* Required work:
Scan the entries below for the word "added". Copy each line that has it.

* Data for the task:
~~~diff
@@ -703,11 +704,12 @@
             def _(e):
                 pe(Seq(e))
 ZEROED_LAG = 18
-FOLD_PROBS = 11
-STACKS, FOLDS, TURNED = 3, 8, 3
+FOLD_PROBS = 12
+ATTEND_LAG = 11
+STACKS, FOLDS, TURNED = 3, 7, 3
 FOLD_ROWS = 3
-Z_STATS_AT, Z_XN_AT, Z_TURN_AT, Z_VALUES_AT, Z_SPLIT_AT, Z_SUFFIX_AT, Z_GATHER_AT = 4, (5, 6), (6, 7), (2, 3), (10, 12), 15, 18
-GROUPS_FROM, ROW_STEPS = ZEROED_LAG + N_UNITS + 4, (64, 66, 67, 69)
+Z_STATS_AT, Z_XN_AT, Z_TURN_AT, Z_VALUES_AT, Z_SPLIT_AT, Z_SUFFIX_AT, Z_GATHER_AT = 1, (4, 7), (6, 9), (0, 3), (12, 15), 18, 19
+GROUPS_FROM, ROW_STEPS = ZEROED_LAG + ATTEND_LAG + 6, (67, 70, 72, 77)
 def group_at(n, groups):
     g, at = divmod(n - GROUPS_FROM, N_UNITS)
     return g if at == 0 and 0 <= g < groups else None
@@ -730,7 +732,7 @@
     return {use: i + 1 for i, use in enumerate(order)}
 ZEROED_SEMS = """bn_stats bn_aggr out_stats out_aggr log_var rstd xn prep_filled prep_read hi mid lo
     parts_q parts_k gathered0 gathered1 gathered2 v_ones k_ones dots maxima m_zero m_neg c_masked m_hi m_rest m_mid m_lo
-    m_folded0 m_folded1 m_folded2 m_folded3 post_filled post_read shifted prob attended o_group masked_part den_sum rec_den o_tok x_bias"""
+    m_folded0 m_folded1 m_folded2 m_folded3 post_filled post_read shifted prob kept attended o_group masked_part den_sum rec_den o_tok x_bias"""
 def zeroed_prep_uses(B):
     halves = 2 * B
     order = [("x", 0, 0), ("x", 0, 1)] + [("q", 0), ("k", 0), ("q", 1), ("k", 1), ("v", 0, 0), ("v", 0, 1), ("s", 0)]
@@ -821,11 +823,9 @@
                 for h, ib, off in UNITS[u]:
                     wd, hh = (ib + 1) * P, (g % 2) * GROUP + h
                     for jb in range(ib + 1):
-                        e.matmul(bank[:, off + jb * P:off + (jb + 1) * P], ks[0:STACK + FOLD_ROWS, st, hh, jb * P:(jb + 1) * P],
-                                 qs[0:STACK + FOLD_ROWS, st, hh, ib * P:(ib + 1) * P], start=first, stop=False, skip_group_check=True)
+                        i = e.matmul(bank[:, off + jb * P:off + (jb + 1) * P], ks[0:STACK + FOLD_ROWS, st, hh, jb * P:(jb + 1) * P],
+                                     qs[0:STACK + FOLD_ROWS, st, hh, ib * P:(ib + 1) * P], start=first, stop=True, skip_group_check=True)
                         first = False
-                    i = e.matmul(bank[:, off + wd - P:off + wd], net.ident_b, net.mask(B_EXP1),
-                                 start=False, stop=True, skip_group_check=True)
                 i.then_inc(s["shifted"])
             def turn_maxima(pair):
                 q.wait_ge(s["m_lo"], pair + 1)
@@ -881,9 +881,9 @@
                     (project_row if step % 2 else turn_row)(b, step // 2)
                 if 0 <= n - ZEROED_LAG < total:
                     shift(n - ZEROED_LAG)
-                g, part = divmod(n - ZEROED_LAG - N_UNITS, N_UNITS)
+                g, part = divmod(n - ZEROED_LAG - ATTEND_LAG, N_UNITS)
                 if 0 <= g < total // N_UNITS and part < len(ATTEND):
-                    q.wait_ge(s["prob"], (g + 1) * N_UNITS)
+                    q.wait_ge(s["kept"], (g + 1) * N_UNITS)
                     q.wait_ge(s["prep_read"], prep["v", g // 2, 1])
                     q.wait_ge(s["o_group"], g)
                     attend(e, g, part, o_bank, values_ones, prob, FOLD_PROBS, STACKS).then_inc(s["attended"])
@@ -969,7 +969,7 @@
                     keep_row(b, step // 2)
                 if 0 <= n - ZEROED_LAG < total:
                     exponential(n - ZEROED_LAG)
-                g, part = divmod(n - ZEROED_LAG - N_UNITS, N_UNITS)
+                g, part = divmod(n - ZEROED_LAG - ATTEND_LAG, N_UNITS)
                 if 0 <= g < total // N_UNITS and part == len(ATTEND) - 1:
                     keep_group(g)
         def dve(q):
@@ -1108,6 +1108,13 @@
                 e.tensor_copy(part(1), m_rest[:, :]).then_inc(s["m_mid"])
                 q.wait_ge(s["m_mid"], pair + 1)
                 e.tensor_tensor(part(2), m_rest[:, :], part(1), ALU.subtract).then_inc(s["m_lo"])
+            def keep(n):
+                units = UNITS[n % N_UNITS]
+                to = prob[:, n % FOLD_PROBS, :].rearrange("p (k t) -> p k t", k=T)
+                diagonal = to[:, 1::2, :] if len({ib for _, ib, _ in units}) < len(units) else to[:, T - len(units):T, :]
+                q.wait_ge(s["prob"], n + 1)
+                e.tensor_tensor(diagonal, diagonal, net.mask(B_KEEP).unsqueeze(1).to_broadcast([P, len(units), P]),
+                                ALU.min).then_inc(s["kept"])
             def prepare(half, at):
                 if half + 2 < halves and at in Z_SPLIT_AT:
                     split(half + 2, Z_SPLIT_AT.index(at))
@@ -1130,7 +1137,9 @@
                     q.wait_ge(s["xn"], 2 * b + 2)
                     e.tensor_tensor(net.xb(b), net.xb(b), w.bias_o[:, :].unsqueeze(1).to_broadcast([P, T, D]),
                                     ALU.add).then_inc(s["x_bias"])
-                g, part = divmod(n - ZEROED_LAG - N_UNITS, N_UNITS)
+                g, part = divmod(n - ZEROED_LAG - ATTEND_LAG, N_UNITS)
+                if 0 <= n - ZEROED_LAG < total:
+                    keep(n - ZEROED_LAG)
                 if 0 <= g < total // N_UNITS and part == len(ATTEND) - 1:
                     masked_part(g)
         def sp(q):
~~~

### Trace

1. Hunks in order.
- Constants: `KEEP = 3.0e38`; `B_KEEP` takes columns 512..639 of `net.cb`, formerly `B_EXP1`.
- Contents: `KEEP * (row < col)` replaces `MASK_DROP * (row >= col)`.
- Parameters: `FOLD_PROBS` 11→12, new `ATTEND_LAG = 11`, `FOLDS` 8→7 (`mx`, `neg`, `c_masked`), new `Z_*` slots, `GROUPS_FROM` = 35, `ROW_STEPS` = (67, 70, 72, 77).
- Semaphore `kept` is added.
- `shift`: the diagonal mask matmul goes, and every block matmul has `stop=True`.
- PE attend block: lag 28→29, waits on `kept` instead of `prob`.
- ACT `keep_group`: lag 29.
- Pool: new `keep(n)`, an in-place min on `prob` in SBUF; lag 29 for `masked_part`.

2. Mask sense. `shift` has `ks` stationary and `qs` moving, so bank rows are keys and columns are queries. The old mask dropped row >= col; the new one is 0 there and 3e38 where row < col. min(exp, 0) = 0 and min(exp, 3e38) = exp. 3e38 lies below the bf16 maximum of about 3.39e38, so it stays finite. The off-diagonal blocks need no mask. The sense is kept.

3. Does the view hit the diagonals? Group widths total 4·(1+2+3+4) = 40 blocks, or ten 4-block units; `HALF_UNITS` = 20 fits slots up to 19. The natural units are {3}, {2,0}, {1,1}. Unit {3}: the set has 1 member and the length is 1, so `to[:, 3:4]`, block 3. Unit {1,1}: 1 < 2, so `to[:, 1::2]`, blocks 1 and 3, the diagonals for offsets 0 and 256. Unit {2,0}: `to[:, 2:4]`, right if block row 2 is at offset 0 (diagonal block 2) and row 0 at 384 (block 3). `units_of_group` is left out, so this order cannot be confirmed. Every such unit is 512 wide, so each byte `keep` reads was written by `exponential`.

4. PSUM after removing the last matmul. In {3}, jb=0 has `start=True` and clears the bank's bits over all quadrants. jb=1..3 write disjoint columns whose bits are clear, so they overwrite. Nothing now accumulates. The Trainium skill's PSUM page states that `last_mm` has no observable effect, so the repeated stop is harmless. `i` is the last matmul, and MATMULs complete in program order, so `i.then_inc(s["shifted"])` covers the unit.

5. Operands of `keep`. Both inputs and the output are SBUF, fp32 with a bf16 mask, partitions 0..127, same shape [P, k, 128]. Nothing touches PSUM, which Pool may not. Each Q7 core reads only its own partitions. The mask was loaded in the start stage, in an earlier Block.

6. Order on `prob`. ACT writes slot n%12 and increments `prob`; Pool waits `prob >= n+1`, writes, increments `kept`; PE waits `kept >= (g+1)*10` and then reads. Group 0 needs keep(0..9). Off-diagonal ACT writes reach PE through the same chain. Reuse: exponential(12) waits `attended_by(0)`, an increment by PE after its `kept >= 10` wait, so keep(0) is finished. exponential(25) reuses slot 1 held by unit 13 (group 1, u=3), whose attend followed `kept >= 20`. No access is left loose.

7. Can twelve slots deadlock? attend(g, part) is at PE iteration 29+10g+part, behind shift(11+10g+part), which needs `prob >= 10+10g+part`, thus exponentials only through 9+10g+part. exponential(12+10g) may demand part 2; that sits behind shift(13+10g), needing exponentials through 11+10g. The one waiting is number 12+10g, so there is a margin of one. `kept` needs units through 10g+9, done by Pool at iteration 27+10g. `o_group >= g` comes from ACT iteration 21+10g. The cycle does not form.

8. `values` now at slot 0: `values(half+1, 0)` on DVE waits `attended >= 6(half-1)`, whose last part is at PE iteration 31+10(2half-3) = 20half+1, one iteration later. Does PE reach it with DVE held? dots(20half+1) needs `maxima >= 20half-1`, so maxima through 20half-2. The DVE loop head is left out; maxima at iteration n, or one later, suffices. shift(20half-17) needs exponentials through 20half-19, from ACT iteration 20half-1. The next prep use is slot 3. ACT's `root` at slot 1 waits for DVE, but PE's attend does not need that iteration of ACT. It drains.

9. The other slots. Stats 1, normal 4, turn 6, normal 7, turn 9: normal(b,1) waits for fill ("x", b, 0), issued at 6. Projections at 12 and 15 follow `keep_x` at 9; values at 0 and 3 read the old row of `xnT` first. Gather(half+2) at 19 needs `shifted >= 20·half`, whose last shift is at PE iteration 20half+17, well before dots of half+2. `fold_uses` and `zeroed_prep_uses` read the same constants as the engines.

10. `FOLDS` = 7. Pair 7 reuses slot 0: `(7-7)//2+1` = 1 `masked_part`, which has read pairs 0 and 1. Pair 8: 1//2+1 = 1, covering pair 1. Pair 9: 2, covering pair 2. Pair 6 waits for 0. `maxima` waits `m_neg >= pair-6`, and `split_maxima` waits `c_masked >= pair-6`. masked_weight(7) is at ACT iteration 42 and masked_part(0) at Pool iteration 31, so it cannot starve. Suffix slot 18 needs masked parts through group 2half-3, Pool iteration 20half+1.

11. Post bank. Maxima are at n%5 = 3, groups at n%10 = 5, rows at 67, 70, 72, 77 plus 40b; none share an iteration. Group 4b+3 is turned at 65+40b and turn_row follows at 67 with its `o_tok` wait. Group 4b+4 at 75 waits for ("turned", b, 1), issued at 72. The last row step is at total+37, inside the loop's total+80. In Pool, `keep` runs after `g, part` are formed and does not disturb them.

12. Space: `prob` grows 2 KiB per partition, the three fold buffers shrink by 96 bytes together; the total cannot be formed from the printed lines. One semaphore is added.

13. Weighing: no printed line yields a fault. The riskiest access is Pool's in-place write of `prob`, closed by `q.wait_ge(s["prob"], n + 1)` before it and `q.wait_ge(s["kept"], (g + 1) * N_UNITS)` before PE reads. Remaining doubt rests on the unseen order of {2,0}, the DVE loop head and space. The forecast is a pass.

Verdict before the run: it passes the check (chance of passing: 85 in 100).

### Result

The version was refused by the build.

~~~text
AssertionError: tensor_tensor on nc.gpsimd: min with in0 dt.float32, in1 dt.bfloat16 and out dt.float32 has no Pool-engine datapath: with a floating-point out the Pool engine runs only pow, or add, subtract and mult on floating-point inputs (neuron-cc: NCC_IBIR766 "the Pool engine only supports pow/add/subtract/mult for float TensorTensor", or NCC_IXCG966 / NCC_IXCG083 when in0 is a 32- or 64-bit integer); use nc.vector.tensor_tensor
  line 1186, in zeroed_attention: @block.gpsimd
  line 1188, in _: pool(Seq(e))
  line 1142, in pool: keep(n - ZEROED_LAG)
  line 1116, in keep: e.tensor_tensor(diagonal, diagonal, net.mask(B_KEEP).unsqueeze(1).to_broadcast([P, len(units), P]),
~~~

* Response to the task:
- Semaphore `kept` is added.
12. Space: `prob` grows 2 KiB per partition, the three fold buffers shrink by 96 bytes together; the total cannot be formed from the printed lines. One semaphore is added.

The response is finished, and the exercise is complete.